TASK TO COMPLETE:
Only one stretch of the records below should be repeated. It starts with the line containing "before | after |" and goes on through the line containing "2714.0 us |", exactly as written.

(Records from a data source)
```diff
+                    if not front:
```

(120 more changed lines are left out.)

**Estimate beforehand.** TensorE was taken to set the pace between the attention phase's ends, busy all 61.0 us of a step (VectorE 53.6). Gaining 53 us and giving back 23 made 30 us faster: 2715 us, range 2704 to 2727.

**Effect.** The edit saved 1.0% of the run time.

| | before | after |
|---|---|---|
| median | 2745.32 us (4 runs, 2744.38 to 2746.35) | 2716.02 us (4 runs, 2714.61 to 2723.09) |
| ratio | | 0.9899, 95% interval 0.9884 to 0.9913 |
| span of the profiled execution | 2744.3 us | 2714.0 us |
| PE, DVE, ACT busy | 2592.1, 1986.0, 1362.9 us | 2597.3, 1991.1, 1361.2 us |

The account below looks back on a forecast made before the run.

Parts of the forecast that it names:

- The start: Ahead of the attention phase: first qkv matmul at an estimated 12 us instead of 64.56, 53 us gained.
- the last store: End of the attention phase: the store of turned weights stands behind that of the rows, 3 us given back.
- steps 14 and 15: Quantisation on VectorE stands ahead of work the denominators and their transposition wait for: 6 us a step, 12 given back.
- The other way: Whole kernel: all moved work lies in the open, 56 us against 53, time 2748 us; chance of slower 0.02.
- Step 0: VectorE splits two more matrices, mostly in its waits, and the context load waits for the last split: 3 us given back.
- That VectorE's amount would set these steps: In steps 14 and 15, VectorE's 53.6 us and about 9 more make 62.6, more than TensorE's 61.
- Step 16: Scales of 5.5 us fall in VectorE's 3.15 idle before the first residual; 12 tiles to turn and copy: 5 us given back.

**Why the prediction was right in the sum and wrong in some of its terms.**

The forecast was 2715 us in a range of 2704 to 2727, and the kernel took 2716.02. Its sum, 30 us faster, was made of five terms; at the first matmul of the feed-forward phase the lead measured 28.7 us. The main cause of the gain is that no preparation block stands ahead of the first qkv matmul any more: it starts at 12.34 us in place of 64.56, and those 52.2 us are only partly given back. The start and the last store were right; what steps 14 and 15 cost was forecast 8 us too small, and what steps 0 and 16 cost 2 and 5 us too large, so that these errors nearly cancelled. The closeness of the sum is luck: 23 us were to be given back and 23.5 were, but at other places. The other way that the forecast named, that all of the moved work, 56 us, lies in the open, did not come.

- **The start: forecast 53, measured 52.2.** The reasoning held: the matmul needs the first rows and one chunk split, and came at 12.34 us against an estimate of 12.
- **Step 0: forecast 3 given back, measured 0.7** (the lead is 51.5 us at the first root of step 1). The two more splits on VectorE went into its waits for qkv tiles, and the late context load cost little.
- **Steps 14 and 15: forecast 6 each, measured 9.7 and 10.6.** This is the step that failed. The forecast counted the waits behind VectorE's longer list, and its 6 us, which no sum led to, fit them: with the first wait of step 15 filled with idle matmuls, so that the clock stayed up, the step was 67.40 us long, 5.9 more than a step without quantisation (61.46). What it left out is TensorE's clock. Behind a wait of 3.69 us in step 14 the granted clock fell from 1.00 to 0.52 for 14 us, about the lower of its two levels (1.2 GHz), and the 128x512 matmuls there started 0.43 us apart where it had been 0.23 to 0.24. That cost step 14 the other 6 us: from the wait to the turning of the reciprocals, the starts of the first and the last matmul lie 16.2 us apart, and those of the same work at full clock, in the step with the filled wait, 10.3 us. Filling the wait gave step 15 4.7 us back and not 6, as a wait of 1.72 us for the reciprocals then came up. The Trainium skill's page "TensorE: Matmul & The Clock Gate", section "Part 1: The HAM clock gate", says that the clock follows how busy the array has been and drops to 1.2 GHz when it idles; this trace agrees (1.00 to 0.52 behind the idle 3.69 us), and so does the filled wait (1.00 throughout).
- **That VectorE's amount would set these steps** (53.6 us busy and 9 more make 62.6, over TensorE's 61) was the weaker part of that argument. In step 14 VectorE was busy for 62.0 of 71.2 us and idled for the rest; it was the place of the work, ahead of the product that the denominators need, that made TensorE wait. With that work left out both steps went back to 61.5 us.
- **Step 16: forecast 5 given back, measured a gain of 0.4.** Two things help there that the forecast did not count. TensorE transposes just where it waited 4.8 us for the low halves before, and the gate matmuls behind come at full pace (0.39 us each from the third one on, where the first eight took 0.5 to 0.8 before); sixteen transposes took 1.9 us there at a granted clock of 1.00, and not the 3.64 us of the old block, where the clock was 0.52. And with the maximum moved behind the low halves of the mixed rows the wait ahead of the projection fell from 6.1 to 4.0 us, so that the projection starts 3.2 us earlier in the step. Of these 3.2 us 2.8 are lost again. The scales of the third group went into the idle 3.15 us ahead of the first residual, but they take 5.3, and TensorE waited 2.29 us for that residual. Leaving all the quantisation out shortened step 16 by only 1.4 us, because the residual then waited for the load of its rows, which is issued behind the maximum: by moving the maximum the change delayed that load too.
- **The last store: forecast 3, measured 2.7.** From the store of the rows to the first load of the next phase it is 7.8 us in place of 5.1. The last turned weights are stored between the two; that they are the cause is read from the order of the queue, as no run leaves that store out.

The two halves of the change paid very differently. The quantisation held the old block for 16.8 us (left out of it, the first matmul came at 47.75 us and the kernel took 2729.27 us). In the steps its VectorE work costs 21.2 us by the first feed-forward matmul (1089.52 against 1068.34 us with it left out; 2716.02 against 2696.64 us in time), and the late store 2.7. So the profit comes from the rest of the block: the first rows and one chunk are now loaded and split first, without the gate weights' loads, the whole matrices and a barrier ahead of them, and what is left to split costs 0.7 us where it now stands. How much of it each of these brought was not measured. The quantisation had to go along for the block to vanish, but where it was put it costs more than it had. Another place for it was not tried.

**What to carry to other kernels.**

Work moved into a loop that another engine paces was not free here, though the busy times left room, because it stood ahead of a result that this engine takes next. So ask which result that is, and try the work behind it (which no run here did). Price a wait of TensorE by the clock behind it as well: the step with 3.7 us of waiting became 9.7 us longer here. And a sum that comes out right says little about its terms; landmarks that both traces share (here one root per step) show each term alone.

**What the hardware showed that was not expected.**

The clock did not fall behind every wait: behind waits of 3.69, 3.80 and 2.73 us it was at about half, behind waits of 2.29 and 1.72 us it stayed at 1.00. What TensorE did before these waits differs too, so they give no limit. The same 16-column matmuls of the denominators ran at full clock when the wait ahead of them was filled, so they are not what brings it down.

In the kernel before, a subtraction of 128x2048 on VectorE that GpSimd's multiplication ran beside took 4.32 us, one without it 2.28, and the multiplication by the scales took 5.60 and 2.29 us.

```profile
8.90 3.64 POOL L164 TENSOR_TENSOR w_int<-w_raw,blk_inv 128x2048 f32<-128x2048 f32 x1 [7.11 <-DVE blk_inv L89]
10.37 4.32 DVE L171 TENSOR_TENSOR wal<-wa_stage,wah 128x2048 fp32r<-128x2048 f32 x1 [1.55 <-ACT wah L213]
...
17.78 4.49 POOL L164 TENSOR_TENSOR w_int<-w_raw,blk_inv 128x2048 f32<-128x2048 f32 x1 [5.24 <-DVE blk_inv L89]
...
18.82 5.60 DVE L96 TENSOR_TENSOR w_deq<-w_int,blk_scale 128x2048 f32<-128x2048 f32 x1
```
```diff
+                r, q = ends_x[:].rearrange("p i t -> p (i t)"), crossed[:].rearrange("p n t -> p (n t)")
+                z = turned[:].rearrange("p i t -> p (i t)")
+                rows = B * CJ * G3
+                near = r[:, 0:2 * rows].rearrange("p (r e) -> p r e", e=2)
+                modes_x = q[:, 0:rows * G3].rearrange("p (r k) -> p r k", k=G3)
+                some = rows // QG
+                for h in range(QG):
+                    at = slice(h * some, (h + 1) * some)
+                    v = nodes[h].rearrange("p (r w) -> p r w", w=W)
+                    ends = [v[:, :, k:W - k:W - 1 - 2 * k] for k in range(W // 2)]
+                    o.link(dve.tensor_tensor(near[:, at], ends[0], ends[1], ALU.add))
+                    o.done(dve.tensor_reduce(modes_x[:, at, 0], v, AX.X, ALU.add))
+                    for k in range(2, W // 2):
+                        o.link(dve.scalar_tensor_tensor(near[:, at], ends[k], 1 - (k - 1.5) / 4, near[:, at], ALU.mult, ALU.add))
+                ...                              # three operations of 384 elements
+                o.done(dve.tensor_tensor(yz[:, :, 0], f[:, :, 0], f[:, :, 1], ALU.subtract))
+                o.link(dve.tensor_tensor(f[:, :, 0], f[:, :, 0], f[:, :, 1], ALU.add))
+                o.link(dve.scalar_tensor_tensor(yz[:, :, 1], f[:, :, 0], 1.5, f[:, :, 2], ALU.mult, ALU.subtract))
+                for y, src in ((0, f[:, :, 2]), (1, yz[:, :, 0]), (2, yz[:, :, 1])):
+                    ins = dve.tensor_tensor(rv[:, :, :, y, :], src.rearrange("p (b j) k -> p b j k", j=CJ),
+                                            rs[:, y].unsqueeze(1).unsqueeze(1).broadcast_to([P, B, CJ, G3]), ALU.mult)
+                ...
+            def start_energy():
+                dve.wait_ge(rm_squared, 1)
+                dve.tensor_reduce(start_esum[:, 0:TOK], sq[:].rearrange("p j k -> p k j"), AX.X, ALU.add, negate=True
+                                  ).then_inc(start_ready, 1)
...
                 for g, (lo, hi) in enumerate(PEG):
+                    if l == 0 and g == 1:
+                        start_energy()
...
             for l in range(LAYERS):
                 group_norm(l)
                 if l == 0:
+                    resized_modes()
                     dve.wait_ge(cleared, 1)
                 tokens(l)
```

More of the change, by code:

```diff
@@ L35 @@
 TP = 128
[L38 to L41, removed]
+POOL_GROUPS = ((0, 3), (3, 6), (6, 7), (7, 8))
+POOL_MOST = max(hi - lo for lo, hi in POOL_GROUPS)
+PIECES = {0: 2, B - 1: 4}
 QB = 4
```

COMPLETED TASK:
| | before | after |
|---|---|---|
| median | 2745.32 us (4 runs, 2744.38 to 2746.35) | 2716.02 us (4 runs, 2714.61 to 2723.09) |
| ratio | | 0.9899, 95% interval 0.9884 to 0.9913 |
| span of the profiled execution | 2744.3 us | 2714.0 us |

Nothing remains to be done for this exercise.